There are discrepancies between who knew certain details (whether the relationship was very open; who knew if she was dying), but compared to the criminal stakes of The Imposter — or many of Errol Morris’ documentaries, including Tabloid and The Thin Blue Line — these feel strangely arbitrary and rather weightless. The interviewees discuss again and again how different their perspectives are, but the stakes of these discrepancies are too minor to justify this much feeling. Both Gulkin and Michael are compelled to write their version of the events, and Gulkin, at one point, claims that only his story will capture the truth of the matter — but, since Polley has Michael read a good portion of his own, I’m curious to how different Gulkin’s would actually be. From what I can tell, both recall the same portrait of Diane.

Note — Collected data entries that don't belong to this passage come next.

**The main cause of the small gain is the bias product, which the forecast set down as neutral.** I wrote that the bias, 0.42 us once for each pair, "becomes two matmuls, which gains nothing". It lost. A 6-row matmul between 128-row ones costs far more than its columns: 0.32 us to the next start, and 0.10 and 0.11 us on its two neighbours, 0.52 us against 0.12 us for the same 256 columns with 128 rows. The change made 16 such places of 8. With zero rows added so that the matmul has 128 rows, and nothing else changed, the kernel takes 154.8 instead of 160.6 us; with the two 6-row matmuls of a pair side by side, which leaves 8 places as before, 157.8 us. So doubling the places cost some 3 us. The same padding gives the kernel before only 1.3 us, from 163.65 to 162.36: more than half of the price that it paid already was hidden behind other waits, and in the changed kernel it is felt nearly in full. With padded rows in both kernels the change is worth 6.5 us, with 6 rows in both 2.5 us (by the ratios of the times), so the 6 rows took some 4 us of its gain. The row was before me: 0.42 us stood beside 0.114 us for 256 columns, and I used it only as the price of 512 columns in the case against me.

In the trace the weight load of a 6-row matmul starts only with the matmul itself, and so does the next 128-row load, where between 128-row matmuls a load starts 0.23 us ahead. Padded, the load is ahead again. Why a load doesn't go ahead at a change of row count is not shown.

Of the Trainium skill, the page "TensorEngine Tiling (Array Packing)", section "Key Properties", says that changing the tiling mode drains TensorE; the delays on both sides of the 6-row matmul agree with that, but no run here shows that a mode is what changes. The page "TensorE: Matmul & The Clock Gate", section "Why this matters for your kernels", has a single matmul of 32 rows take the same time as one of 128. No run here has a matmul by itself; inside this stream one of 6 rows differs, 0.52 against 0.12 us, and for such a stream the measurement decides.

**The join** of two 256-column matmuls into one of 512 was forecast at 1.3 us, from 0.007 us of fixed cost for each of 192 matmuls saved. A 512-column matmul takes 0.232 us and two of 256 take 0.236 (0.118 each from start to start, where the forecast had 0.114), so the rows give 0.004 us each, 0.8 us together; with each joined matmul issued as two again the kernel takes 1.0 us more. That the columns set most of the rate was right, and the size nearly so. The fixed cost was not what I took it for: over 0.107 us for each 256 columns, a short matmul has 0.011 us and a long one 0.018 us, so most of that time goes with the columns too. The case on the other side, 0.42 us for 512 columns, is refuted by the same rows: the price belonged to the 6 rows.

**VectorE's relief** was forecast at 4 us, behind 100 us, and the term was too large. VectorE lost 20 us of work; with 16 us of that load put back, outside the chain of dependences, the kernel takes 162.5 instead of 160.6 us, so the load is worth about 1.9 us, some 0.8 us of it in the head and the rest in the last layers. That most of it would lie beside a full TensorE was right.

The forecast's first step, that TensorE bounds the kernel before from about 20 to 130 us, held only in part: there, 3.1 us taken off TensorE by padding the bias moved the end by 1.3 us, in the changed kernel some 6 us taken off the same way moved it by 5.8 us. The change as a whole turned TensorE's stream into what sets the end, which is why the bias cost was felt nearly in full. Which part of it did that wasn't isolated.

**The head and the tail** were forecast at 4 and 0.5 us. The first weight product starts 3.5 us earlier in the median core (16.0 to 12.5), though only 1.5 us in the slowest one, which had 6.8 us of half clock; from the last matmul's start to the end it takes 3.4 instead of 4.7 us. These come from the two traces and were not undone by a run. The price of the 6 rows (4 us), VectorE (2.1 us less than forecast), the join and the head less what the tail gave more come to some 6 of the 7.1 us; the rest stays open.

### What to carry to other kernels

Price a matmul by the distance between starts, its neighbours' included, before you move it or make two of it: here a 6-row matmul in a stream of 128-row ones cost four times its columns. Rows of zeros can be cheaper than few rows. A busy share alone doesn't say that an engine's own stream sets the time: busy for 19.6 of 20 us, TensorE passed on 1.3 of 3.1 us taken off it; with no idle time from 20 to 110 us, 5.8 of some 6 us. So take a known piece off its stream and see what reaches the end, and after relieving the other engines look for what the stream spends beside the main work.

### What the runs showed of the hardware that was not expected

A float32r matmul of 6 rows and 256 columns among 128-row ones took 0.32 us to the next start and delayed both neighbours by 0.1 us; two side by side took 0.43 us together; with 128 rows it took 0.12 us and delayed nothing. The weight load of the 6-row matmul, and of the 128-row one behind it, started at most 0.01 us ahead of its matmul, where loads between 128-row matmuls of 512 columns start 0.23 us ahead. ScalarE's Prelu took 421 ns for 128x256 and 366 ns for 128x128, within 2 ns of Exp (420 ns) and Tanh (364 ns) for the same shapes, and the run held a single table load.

At one point, Polley makes clear that, when crafting Stories, she was partly motivated to prevent Gulkin from publishing his own take, as she felt it essential to include a multitude of voices instead of simply the man’s take on these events. Regardless, Stories We Tell comes to consist of these people discussing the indelible nature of truth instead of actually investigating it, never giving a sense of what’s missing from one story or another. There’s something oddly off: the family members feel slightly congratulatory about their philosophical revelations but never inquisitory. What manages to prompt them is left too ambiguous, and Polley seems so intent on revealing herself as a manipulator in the process that it overtakes any issues of fact, almost completely removed from the content at hand. Instead of letting the questions about the nature of truth develop organically out of her process, I felt as if Polley had almost forced this “nature of truth theme” onto the film.

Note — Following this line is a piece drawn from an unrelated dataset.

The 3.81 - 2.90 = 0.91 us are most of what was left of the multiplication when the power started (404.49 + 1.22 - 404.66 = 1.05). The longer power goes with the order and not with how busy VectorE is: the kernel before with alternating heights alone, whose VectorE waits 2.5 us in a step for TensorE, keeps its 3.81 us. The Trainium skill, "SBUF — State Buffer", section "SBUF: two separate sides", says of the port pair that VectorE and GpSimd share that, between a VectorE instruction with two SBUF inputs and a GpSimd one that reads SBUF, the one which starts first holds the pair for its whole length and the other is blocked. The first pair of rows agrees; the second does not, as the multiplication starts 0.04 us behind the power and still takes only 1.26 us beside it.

Somewhere in this issue might be Polley’s own presence in Stories We Tell — or, lack thereof. She’s physically visible throughout, but we rarely get a sense of her own motivation and what’s been guiding her through this undertaking. She never makes clear what, as a child, her relationship to her mother was like, nor how these new stories change the way she feels. There’s a scene where her father reads an email addressed to Polley, which asks whether the documentary (and the self-questioning one about the nature of truth) is a shield to hide both her actual guilt and the confrontation of personal emotions. It almost feels like Polley is “hanging a lantern,” a term used in TV writing to point out one’s own faults as a means of justifying them. Stories We Tell never feels like the “interrogation” Polley has promised at the start, but instead a meandering search for meaning that, as it so happens, leads to the final paradox: Stories We Tell constantly tells us about the manner in which narratives refract perception and truth, but the multitude of voices don’t leave ambiguity. What they create is a cohesive story.
Perhaps my issues with Stories We Tell come down to the film’s valuing of feelings over actual facts — that the differences are less what happens than how we feel about these people and their lives. While the film portends great themes about narrative, truth, and cinema, it is really Polley’s personal attempt to work through the relationship with a mother she never truly got to know — a desire so strong that she feels compelled to create her own Super 8 memories of her. The emotional core of Stories We Tell develops out of one’s inability to tell the past, but I would argue that the content she presents never reflects truth. Polley, to her absolute credit, is a very clear and concise storyteller, but perhaps not one fit for the lofty themes her film aspires toward.